» WORK ORDER
Copy, from the material below, each line that contains the word "attention".

» DATA PROVIDED
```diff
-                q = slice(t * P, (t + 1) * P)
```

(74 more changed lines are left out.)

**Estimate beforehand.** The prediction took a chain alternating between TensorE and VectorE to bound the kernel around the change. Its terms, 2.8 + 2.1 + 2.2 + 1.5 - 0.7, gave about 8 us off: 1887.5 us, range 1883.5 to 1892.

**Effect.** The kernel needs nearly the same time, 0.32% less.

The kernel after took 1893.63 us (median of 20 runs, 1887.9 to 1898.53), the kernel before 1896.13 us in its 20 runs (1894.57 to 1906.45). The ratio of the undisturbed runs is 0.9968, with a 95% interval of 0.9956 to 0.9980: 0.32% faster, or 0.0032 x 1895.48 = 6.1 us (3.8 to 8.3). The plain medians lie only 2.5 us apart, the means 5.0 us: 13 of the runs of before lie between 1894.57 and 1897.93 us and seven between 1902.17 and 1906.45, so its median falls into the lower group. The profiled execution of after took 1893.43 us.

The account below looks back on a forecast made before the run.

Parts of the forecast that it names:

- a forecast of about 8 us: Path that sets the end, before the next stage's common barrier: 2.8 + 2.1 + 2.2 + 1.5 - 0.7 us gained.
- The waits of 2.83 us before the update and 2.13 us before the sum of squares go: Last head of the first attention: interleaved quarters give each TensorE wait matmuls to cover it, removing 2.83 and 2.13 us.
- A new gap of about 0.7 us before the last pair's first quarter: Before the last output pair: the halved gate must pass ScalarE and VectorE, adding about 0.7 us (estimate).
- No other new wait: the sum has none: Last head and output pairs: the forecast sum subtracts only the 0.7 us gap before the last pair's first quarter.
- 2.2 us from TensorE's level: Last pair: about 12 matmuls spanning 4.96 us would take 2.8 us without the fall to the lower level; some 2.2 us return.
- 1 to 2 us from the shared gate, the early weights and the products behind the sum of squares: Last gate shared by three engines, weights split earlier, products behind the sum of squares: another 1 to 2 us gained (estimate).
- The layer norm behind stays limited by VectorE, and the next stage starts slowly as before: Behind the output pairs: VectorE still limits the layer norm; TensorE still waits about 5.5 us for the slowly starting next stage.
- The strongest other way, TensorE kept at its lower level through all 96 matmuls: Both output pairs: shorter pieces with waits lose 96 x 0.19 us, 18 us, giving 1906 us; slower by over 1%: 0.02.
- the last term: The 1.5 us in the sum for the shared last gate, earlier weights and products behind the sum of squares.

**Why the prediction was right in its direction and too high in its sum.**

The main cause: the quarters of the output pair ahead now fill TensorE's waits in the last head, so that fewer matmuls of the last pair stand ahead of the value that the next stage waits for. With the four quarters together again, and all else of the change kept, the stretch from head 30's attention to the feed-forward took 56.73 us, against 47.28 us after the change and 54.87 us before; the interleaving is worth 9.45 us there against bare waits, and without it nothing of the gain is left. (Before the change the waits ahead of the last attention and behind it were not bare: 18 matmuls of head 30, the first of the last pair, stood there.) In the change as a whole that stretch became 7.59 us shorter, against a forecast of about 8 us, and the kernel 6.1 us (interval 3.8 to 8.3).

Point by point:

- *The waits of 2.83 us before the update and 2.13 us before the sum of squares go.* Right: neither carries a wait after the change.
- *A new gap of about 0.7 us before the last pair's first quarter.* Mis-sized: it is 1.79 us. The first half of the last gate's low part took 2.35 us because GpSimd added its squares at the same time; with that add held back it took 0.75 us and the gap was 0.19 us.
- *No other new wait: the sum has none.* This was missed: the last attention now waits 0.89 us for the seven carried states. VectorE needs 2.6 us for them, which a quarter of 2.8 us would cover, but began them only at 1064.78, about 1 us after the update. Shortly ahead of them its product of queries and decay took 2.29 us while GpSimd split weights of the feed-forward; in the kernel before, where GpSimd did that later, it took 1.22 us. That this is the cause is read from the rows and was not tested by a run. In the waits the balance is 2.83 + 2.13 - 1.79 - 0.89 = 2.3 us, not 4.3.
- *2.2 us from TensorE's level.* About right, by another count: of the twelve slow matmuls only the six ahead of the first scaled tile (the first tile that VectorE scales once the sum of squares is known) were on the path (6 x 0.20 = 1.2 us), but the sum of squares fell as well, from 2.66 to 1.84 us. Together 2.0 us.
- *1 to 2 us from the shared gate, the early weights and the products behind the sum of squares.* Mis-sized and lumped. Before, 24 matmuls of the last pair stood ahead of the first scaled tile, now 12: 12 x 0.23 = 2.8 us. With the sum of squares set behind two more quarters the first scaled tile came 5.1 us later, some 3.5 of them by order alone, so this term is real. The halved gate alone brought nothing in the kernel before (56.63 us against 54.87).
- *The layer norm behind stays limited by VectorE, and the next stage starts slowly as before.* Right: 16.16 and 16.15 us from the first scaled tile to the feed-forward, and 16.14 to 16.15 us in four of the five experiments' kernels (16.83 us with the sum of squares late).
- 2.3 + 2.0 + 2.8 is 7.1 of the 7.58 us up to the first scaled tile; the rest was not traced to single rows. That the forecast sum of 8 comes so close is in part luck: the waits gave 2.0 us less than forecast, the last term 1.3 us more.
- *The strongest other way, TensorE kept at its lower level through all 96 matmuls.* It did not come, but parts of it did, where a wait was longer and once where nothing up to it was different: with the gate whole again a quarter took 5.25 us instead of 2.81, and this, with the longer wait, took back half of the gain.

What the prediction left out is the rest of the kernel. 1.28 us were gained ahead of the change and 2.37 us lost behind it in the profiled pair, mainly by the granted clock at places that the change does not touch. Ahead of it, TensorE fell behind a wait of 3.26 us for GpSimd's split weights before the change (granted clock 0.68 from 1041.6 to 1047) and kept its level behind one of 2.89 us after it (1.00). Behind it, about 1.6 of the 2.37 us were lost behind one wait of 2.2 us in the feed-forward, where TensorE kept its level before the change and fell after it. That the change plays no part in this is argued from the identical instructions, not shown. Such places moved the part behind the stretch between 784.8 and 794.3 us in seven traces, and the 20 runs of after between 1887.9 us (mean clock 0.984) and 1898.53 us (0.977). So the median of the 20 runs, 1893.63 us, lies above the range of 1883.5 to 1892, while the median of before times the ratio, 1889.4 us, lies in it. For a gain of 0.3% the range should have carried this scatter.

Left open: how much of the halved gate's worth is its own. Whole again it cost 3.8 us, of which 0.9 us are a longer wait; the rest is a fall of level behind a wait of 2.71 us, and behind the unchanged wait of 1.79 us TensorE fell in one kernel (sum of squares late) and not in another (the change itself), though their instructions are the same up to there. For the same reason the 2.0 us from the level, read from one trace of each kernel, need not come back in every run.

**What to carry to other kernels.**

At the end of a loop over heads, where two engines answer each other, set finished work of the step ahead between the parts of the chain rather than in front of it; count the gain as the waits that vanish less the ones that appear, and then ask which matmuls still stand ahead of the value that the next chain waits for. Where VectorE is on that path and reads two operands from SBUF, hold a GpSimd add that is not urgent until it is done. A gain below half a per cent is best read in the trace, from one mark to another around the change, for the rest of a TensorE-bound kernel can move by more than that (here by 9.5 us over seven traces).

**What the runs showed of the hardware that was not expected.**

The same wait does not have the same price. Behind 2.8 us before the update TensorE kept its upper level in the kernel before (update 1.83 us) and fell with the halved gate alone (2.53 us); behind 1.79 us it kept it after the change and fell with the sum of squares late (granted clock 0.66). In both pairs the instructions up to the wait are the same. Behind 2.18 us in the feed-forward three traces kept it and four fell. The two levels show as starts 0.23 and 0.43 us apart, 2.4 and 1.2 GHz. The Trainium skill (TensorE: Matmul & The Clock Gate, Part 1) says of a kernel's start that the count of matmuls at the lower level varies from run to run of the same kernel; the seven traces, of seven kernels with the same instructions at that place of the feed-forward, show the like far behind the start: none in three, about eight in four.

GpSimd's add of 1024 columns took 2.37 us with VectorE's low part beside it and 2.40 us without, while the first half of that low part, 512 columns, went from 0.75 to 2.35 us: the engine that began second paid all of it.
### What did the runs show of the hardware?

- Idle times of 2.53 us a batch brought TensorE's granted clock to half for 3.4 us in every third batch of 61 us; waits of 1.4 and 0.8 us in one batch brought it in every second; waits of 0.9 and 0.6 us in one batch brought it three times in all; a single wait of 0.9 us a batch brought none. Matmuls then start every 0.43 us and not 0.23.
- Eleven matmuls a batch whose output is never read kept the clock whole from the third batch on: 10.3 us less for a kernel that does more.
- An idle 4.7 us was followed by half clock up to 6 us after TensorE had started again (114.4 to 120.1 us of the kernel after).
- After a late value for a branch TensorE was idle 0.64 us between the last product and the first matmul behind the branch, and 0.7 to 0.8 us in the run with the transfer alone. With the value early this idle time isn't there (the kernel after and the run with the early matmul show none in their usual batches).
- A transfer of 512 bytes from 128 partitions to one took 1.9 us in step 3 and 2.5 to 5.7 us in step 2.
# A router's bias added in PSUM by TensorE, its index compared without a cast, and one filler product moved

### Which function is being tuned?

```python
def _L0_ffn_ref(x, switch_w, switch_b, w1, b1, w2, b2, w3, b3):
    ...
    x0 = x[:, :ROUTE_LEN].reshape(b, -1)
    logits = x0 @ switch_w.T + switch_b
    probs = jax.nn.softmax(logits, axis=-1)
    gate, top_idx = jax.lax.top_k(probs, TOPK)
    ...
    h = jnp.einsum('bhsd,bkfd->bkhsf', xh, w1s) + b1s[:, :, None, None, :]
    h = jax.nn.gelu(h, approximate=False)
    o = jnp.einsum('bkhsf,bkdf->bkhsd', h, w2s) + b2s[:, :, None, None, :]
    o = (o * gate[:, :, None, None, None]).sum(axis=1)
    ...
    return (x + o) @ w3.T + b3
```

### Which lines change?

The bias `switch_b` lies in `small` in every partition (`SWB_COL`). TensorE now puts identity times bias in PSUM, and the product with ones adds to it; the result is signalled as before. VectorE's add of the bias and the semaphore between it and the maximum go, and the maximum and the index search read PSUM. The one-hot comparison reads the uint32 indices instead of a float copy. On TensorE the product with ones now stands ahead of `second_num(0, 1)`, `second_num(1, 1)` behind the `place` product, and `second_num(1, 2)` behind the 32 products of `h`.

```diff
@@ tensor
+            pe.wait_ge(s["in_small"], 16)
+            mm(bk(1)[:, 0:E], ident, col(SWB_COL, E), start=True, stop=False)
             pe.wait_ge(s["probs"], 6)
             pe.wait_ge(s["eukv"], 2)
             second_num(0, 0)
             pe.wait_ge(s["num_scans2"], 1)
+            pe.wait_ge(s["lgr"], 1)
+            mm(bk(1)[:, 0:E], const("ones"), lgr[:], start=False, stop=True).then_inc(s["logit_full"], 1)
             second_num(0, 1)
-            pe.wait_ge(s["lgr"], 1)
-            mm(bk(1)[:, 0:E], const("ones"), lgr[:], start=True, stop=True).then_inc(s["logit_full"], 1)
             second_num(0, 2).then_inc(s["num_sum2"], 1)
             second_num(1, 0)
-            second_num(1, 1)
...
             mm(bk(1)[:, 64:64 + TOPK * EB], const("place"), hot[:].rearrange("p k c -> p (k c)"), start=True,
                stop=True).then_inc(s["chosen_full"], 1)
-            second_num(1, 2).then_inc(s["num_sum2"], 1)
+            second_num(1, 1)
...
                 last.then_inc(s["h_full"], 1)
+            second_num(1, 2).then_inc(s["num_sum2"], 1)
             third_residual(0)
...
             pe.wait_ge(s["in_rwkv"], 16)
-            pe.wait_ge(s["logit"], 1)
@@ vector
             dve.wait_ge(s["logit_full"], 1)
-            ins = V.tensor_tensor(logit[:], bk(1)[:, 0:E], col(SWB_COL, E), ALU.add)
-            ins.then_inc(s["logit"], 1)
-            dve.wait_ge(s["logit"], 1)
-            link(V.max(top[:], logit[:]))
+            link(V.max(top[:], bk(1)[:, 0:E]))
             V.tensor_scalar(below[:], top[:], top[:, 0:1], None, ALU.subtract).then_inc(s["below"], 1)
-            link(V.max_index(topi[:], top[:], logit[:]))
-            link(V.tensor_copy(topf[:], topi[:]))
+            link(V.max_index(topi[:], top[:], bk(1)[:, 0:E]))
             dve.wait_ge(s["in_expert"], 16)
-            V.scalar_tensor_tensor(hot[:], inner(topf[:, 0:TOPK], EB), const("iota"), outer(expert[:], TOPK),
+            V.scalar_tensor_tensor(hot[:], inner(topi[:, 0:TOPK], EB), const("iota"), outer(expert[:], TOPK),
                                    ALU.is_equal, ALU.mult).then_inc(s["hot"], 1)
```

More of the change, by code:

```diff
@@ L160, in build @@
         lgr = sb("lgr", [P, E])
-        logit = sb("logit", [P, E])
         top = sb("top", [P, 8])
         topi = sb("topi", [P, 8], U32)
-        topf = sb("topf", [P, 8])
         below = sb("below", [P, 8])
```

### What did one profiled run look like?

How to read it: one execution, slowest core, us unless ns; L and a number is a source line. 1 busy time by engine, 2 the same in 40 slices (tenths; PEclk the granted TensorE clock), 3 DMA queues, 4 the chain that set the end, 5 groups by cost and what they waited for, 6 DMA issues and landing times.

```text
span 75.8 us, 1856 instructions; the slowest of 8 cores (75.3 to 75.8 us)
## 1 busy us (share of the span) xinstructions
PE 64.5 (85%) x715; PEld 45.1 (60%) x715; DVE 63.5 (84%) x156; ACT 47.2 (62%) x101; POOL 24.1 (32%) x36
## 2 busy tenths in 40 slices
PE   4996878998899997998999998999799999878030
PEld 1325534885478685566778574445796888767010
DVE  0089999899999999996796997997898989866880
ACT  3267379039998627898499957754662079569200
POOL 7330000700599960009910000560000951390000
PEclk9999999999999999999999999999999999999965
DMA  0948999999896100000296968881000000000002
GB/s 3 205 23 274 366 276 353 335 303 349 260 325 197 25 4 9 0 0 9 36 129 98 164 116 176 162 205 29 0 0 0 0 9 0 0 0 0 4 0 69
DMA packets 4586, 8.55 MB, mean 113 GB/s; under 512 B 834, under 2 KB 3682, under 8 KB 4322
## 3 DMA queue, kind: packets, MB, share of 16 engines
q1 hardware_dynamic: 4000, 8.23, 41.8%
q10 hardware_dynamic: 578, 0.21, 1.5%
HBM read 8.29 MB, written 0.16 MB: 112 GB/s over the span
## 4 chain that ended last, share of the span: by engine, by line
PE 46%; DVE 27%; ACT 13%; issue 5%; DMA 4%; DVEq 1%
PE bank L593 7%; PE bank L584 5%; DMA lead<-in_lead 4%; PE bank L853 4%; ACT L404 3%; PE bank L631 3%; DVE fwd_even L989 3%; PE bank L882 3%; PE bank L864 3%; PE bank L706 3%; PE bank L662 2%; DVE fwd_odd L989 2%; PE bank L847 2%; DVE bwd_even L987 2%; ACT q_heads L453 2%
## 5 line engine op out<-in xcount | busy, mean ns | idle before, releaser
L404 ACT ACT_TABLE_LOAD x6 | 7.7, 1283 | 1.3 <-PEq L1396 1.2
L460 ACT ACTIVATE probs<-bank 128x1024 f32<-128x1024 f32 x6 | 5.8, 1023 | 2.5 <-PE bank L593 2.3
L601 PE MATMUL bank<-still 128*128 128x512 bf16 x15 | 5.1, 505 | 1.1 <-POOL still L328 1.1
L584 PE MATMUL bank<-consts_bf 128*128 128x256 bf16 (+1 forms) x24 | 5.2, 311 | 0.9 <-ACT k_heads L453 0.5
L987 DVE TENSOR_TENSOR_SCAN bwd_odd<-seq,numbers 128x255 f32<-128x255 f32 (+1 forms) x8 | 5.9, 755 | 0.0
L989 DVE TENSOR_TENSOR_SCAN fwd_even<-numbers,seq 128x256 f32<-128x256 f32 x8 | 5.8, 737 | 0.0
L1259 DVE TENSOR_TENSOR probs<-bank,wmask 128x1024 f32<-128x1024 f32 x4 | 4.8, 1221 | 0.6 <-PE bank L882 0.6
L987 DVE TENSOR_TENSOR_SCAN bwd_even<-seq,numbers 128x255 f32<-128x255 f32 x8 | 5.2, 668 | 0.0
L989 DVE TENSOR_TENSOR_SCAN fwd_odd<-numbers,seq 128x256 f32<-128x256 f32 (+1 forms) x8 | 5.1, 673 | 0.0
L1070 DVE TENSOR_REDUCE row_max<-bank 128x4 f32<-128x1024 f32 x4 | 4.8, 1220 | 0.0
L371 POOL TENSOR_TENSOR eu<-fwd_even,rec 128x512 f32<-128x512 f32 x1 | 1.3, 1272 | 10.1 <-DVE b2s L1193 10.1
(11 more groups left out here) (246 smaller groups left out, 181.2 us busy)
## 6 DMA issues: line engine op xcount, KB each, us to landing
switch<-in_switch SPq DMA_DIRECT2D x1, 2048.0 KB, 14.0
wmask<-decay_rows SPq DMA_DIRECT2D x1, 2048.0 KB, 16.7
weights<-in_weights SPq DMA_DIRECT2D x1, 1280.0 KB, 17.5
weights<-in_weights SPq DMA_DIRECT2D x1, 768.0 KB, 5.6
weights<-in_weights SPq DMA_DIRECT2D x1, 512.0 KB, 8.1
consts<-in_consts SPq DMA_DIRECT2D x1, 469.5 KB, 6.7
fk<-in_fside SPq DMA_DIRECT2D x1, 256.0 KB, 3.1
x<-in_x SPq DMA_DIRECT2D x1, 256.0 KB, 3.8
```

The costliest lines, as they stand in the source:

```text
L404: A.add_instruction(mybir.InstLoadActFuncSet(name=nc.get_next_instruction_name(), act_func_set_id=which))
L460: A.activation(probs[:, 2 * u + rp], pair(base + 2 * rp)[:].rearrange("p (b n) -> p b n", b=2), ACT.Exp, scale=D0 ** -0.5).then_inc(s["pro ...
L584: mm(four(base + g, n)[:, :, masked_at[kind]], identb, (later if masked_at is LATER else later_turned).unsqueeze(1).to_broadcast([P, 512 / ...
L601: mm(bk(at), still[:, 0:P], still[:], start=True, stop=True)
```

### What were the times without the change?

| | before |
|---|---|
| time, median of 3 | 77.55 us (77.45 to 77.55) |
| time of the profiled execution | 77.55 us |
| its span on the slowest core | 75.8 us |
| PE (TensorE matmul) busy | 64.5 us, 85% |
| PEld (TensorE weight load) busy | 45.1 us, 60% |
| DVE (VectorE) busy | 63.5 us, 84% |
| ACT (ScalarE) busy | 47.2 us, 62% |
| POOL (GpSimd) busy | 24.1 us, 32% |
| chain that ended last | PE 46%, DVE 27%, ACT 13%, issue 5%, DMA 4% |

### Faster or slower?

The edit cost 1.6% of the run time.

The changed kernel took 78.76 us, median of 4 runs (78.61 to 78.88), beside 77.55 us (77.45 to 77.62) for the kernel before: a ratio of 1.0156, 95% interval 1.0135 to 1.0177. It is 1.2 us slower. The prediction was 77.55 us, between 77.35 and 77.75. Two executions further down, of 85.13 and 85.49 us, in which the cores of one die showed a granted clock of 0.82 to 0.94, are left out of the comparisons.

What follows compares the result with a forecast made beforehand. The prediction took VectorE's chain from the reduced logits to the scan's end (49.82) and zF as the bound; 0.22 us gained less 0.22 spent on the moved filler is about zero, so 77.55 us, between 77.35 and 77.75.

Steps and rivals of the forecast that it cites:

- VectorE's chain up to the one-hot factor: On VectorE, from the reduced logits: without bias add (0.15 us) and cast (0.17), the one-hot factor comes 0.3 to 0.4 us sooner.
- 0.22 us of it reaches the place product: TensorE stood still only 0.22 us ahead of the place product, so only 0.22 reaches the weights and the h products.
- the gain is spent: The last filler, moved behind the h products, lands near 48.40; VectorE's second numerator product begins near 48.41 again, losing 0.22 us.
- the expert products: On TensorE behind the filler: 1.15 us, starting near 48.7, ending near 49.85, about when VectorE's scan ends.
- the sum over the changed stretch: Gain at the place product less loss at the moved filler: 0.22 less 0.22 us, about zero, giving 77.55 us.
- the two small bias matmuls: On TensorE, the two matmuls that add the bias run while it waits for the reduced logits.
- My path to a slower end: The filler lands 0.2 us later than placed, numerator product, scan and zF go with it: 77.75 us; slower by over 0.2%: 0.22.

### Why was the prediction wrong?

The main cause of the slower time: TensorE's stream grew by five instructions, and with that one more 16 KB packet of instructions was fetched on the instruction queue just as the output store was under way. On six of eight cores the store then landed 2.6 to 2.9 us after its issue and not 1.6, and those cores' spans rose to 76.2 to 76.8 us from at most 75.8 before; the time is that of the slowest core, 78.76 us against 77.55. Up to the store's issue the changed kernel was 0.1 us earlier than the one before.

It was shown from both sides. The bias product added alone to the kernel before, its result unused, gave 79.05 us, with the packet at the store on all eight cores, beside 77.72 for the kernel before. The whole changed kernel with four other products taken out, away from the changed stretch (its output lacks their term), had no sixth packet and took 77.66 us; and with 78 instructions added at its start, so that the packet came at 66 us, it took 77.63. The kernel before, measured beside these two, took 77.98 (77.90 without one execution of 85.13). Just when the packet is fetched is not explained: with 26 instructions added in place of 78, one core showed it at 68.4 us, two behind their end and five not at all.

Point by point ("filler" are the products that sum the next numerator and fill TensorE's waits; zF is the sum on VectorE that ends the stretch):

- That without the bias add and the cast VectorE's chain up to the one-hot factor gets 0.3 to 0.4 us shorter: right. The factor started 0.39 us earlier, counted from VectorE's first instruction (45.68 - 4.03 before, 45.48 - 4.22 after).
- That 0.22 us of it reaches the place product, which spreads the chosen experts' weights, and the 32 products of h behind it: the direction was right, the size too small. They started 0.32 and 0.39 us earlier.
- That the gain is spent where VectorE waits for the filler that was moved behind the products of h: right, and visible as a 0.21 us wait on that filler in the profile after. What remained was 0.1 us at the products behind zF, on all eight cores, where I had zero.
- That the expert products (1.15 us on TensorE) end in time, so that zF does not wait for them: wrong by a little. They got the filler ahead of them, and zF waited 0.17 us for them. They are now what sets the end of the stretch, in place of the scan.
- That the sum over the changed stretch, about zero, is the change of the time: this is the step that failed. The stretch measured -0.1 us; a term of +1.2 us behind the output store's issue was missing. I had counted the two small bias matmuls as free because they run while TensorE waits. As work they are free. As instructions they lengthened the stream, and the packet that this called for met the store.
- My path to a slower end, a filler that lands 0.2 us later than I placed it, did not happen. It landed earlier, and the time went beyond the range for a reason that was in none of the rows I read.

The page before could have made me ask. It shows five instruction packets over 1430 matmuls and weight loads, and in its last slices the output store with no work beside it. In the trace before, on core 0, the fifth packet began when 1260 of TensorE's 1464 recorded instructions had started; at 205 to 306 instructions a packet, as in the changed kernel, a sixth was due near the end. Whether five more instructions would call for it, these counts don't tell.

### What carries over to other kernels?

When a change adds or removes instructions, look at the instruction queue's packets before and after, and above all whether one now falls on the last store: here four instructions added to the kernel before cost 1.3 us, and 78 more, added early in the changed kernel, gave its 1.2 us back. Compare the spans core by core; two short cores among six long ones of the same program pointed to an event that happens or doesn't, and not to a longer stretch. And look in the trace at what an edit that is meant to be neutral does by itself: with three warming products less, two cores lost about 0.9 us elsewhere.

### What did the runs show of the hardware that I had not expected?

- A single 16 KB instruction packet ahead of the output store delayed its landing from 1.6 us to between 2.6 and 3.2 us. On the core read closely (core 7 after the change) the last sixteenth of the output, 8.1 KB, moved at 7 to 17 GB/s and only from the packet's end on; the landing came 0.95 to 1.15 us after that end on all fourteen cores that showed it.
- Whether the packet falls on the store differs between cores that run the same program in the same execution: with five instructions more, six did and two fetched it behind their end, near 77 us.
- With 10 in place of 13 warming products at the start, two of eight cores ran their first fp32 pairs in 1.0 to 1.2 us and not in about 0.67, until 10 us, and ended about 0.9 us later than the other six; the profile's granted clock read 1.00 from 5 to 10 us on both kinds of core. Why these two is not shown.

» WRITTEN SOLUTION
- The waits of 2.83 us before the update and 2.13 us before the sum of squares go: Last head of the first attention: interleaved quarters give each TensorE wait matmuls to cover it, removing 2.83 and 2.13 us.
The main cause: the quarters of the output pair ahead now fill TensorE's waits in the last head, so that fewer matmuls of the last pair stand ahead of the value that the next stage waits for. With the four quarters together again, and all else of the change kept, the stretch from head 30's attention to the feed-forward took 56.73 us, against 47.28 us after the change and 54.87 us before; the interleaving is worth 9.45 us there against bare waits, and without it nothing of the gain is left. (Before the change the waits ahead of the last attention and behind it were not bare: 18 matmuls of head 30, the first of the last pair, stood there.) In the change as a whole that stretch became 7.59 us shorter, against a forecast of about 8 us, and the kernel 6.1 us (interval 3.8 to 8.3).
- *No other new wait: the sum has none.* This was missed: the last attention now waits 0.89 us for the seven carried states. VectorE needs 2.6 us for them, which a quarter of 2.8 us would cover, but began them only at 1064.78, about 1 us after the update. Shortly ahead of them its product of queries and decay took 2.29 us while GpSimd split weights of the feed-forward; in the kernel before, where GpSimd did that later, it took 1.22 us. That this is the cause is read from the rows and was not tested by a run. In the waits the balance is 2.83 + 2.13 - 1.79 - 0.89 = 2.3 us, not 4.3.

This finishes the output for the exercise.